Task to complete »
In the data below, find the line containing "- Slower if", then set down that line and every later line up to and including the line containing "high in gain.**", exactly.

Stored data entries:

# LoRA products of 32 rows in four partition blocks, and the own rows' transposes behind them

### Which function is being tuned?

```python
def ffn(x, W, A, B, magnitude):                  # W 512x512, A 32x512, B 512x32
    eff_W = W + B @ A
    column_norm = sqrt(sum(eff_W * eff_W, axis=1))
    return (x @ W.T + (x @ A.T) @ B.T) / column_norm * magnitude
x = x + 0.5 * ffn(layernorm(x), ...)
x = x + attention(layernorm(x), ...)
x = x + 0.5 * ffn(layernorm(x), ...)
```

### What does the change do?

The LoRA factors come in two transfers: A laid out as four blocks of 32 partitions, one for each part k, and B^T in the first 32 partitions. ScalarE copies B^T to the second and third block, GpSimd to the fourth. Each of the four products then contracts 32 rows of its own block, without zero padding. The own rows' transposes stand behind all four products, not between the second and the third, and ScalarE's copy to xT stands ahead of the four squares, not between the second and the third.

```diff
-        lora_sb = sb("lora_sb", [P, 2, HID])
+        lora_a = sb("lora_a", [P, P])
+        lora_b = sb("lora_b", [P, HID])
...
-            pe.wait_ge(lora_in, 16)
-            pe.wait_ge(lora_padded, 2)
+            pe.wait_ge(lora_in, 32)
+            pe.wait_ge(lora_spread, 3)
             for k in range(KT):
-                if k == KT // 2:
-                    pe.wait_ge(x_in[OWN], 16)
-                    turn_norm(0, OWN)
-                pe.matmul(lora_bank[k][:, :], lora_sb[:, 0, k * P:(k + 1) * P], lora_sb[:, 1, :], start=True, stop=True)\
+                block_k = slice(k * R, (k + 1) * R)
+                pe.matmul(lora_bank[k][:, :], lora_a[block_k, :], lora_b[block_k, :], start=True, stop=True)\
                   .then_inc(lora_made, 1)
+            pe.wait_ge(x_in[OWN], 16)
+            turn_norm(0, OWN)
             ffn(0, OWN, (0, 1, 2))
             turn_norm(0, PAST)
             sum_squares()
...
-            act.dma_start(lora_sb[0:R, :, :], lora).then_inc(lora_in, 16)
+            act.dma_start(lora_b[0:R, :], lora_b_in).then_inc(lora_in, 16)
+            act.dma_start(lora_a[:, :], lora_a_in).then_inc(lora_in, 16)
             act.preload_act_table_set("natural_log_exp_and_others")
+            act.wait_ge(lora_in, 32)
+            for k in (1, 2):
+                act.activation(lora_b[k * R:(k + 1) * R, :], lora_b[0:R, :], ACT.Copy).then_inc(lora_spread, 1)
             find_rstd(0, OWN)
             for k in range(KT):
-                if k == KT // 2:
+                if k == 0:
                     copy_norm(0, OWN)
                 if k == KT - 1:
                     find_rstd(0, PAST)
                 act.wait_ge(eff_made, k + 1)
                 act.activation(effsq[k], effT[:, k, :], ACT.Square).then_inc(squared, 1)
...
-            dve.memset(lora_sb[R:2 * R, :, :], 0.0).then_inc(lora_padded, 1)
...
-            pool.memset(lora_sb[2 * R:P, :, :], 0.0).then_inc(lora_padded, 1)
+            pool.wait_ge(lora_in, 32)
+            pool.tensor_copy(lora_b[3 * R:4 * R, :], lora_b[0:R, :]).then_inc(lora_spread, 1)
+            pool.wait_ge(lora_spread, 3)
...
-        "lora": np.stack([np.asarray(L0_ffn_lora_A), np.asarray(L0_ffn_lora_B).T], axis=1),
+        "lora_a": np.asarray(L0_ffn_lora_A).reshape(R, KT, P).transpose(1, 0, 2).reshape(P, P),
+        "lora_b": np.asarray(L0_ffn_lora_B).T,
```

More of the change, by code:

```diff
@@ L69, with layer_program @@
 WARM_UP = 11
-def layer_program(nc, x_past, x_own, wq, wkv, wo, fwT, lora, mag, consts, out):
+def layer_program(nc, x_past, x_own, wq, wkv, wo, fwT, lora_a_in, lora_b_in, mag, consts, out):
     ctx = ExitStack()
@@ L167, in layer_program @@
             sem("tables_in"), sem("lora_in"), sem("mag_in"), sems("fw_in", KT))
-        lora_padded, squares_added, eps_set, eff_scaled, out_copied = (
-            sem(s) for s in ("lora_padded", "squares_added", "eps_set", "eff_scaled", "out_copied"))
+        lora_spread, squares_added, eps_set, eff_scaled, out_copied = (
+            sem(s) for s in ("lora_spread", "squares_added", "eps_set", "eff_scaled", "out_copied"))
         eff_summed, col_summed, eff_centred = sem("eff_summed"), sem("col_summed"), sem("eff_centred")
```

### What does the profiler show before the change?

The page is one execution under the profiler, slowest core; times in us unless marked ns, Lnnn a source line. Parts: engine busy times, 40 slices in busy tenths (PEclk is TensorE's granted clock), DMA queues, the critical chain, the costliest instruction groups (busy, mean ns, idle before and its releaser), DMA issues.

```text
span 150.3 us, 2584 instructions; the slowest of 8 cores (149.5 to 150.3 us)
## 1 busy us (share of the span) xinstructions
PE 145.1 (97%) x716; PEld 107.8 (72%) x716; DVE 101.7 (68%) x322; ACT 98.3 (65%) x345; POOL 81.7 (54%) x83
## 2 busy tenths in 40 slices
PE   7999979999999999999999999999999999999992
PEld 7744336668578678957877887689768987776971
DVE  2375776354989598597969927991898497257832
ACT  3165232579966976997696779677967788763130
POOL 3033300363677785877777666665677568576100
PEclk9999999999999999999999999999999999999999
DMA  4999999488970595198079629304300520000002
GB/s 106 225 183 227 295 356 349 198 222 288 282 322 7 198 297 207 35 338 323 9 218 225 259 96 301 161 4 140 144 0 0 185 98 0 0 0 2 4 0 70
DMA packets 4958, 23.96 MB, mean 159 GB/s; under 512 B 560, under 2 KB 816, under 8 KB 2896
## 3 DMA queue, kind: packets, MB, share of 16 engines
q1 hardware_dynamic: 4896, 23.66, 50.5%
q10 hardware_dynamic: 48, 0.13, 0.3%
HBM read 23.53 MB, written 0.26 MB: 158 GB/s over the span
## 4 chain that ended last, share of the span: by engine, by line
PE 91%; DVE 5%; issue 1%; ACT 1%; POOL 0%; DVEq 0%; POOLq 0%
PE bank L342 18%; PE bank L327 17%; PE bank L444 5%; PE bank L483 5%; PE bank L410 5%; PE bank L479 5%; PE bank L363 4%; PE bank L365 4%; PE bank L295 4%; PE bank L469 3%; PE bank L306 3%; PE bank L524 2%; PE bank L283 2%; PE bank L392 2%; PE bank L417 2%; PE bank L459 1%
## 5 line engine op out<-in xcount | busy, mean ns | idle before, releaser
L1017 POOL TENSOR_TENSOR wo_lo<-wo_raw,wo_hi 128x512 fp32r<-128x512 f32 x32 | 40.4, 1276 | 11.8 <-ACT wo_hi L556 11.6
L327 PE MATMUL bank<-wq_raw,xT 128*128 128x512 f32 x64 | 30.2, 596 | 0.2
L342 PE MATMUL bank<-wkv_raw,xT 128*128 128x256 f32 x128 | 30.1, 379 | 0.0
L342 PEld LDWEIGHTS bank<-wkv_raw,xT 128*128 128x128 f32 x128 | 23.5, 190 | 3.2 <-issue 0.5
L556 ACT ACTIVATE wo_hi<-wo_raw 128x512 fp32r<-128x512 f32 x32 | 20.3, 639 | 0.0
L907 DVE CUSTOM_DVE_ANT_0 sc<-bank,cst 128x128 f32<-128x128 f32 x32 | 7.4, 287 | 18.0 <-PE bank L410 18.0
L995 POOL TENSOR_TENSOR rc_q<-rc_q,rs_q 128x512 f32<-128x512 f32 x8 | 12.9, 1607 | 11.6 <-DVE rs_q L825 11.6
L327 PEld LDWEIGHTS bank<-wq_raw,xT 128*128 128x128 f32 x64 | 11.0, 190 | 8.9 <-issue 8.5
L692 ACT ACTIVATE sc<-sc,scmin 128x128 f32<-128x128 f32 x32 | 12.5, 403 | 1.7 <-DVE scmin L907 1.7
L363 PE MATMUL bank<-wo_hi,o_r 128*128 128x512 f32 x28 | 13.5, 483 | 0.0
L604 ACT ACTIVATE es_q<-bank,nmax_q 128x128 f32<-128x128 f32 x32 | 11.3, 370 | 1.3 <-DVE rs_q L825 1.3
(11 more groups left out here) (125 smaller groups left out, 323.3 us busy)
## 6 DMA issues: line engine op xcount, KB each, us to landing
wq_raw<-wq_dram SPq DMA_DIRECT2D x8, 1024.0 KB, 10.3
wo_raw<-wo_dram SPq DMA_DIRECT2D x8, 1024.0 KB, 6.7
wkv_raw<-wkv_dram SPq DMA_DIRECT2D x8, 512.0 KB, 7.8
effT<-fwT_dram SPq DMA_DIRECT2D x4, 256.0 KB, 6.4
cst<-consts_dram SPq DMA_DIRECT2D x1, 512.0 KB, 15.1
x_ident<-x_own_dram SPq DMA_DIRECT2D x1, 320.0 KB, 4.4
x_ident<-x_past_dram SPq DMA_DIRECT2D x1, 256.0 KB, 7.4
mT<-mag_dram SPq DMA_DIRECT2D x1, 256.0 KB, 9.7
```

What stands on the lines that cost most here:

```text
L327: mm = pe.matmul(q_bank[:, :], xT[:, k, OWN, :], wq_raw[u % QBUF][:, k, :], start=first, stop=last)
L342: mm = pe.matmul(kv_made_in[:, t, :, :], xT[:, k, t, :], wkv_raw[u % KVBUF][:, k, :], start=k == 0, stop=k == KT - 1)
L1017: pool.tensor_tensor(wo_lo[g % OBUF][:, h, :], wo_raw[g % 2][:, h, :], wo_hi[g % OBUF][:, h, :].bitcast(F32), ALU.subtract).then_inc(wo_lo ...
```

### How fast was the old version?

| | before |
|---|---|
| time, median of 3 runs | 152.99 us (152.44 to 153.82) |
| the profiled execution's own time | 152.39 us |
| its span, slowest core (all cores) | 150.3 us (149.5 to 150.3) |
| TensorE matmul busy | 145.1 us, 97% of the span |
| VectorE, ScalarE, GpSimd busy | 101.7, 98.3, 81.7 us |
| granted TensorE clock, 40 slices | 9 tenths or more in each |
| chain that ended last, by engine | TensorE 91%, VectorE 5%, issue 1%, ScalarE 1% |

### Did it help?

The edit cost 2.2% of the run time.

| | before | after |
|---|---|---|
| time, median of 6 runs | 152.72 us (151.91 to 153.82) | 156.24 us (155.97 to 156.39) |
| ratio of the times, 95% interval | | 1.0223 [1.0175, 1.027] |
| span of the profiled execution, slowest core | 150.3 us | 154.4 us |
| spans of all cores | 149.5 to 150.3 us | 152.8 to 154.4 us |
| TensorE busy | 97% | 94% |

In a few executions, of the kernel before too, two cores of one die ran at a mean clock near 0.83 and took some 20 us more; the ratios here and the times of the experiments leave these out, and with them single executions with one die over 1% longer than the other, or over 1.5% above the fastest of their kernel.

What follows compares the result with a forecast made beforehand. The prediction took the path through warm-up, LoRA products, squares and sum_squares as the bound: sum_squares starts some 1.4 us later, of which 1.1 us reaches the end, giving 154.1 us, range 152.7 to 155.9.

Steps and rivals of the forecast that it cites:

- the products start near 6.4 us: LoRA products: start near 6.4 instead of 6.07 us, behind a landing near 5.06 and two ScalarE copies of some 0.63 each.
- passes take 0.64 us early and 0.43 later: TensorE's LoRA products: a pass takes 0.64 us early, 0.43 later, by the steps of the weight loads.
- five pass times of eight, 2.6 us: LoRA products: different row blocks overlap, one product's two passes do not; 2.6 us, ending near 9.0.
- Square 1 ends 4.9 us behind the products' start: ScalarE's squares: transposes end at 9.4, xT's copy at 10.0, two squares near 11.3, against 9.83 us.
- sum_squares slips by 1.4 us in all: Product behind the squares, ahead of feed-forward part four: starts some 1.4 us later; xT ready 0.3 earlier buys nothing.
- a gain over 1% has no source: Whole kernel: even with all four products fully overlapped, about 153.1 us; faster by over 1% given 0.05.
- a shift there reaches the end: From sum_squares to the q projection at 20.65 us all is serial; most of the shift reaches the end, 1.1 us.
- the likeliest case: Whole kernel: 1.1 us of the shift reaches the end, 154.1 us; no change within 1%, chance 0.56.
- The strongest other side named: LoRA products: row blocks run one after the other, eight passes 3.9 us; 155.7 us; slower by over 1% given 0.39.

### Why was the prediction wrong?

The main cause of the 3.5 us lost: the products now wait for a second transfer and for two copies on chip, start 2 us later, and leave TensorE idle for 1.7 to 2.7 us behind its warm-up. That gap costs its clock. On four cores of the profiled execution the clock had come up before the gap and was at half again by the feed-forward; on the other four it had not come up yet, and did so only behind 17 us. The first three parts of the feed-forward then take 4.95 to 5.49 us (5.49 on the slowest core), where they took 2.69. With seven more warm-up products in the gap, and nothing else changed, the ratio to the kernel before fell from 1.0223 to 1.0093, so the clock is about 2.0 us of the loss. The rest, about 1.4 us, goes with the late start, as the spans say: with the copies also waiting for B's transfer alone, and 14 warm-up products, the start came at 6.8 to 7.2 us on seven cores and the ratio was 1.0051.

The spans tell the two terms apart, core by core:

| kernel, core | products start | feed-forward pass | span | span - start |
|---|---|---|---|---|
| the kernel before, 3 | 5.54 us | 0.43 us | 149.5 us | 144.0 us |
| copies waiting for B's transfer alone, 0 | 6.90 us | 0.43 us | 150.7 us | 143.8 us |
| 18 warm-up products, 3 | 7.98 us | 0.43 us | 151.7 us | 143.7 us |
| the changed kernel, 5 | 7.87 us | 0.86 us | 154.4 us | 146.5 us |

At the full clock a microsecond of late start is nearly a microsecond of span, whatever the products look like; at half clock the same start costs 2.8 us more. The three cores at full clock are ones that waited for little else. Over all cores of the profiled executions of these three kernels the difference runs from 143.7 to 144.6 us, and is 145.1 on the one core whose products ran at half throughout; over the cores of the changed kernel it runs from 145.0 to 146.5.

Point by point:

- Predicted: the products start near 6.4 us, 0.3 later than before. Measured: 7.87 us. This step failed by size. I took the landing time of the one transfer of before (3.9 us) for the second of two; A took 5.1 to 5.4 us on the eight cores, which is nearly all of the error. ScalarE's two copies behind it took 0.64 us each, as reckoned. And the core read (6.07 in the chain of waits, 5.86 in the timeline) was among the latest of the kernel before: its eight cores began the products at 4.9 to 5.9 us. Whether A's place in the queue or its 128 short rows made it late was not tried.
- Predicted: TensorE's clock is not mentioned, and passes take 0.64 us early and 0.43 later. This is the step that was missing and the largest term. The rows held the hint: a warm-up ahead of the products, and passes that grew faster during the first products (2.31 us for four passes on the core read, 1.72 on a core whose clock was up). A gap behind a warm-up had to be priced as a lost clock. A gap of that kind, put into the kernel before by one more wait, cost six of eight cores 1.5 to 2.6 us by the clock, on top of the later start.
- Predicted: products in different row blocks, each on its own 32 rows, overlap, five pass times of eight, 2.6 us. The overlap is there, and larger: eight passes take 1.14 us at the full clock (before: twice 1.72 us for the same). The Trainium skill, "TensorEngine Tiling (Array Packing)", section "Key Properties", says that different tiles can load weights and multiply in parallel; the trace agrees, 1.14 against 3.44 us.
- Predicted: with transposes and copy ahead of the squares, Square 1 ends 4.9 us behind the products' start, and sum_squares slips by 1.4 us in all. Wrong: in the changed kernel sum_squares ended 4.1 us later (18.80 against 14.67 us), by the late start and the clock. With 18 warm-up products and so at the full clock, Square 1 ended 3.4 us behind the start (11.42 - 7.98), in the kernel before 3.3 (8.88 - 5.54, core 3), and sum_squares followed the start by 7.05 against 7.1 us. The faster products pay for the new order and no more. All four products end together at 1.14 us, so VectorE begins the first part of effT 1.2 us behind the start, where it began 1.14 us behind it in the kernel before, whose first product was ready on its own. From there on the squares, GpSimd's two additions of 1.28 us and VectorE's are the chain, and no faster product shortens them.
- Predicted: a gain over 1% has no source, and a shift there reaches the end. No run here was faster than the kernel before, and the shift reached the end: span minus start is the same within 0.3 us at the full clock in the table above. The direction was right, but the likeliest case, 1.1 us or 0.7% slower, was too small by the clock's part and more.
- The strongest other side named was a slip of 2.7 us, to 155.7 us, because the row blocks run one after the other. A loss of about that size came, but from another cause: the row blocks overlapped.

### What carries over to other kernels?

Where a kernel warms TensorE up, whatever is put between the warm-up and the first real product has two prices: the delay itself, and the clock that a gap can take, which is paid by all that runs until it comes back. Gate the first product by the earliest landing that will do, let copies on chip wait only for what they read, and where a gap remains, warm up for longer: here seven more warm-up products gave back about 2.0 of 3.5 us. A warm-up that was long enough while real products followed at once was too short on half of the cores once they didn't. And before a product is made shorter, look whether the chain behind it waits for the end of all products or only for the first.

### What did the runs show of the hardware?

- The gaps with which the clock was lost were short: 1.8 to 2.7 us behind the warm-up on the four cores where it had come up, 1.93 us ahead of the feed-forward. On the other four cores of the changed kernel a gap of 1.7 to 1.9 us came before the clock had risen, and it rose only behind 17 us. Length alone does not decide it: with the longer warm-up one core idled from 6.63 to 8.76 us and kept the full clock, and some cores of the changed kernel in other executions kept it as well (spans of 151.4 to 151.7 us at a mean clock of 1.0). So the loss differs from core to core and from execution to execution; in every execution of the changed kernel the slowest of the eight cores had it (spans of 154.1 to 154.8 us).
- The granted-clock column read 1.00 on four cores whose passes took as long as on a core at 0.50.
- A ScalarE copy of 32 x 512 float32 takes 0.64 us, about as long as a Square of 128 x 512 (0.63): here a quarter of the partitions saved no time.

--

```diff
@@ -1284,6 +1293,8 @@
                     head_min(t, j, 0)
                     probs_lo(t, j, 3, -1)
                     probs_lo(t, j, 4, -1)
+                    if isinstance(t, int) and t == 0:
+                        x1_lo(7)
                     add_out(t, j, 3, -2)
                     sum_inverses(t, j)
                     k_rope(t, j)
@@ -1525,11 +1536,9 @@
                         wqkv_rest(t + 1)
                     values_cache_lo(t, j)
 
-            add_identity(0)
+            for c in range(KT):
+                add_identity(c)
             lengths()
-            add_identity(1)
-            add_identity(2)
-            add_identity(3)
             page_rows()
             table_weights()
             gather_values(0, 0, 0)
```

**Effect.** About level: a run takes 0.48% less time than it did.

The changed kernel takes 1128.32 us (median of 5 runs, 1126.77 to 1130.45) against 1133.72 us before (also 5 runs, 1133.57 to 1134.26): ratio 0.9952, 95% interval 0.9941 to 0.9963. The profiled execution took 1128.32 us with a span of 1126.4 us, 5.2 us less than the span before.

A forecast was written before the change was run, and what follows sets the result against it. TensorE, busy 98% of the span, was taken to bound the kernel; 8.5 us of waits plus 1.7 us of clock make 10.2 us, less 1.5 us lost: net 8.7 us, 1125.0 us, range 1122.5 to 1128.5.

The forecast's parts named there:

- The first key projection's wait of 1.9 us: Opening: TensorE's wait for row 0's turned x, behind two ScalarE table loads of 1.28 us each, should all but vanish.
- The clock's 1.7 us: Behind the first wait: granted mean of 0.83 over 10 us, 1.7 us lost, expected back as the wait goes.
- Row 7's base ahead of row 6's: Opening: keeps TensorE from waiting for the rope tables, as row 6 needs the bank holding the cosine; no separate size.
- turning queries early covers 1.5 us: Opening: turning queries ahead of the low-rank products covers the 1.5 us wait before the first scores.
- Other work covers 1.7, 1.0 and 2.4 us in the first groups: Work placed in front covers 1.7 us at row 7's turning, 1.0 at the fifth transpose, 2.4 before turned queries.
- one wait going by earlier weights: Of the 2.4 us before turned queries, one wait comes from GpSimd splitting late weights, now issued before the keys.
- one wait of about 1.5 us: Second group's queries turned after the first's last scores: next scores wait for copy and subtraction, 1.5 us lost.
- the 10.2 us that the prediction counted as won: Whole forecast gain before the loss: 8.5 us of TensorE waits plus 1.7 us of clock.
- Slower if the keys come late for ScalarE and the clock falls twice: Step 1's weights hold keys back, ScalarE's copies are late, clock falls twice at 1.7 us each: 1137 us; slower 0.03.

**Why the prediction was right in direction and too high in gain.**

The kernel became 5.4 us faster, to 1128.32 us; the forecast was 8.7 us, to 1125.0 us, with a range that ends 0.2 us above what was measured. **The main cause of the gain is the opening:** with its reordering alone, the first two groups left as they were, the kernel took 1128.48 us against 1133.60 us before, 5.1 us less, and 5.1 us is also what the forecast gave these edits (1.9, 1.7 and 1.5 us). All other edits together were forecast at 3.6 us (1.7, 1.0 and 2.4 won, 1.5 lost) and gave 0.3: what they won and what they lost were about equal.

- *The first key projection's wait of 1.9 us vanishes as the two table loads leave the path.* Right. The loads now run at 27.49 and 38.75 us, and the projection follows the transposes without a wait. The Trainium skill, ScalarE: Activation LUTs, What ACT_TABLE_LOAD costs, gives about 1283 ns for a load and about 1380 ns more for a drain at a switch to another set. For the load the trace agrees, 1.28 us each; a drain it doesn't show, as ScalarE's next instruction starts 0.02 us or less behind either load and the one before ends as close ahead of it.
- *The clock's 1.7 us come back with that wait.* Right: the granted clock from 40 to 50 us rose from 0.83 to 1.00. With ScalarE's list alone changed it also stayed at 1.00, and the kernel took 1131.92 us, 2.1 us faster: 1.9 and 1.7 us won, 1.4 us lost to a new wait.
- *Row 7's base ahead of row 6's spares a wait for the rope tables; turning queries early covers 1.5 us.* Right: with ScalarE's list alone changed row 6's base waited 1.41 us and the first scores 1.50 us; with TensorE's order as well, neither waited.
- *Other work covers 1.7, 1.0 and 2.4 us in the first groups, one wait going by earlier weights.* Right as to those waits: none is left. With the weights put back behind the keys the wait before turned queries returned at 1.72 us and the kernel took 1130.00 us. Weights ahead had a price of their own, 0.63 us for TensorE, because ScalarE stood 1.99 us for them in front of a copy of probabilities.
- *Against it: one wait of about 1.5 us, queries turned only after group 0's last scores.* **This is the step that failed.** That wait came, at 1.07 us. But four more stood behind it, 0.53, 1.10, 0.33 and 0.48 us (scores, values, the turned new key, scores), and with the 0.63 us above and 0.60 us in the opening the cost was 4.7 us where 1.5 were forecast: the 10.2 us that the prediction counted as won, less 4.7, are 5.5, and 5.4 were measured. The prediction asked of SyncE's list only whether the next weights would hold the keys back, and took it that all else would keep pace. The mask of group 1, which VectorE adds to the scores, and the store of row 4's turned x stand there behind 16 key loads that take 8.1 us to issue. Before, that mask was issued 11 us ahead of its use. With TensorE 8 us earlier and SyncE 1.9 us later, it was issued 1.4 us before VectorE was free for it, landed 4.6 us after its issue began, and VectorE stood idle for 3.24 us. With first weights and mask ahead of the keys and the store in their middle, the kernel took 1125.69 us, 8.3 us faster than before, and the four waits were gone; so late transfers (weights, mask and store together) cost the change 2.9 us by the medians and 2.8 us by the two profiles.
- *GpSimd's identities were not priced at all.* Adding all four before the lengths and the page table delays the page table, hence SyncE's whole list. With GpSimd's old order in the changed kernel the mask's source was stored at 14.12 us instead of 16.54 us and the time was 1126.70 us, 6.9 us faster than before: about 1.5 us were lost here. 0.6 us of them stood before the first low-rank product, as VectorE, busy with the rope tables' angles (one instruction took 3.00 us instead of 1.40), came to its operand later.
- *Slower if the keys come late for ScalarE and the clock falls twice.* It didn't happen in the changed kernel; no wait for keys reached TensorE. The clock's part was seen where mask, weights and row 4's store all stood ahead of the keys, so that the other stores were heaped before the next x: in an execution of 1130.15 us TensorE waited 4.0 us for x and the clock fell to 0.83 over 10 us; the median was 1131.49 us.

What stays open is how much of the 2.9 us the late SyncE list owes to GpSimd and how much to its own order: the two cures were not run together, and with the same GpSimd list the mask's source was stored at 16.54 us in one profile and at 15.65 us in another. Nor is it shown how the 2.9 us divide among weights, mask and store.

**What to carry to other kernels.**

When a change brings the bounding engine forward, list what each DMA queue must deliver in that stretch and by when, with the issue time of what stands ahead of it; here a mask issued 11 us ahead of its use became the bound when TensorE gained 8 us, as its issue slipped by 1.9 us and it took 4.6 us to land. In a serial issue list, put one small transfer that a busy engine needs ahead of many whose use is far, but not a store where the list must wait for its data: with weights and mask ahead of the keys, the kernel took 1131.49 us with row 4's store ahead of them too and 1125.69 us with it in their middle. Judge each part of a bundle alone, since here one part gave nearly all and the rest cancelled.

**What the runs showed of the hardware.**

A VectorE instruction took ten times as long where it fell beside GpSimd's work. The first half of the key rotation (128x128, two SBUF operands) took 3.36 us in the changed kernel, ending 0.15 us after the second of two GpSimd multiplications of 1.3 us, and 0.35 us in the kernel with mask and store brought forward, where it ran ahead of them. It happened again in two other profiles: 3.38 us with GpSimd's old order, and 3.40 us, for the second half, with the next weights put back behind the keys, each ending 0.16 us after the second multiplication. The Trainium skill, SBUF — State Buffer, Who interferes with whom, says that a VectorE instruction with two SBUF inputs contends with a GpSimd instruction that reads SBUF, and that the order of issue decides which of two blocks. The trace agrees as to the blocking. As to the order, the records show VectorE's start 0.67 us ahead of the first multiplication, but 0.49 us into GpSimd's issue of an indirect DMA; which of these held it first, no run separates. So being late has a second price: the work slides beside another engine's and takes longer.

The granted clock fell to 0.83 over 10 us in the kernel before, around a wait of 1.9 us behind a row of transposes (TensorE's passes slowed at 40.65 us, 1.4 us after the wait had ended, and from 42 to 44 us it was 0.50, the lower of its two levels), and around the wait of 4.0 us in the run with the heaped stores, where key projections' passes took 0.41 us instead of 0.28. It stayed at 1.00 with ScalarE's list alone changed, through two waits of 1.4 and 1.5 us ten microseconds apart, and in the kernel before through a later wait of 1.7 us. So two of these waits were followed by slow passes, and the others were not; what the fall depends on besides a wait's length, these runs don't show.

Completed exercise »
- Slower if the keys come late for ScalarE and the clock falls twice: Step 1's weights hold keys back, ScalarE's copies are late, clock falls twice at 1.7 us each: 1137 us; slower 0.03.

**Why the prediction was right in direction and too high in gain.**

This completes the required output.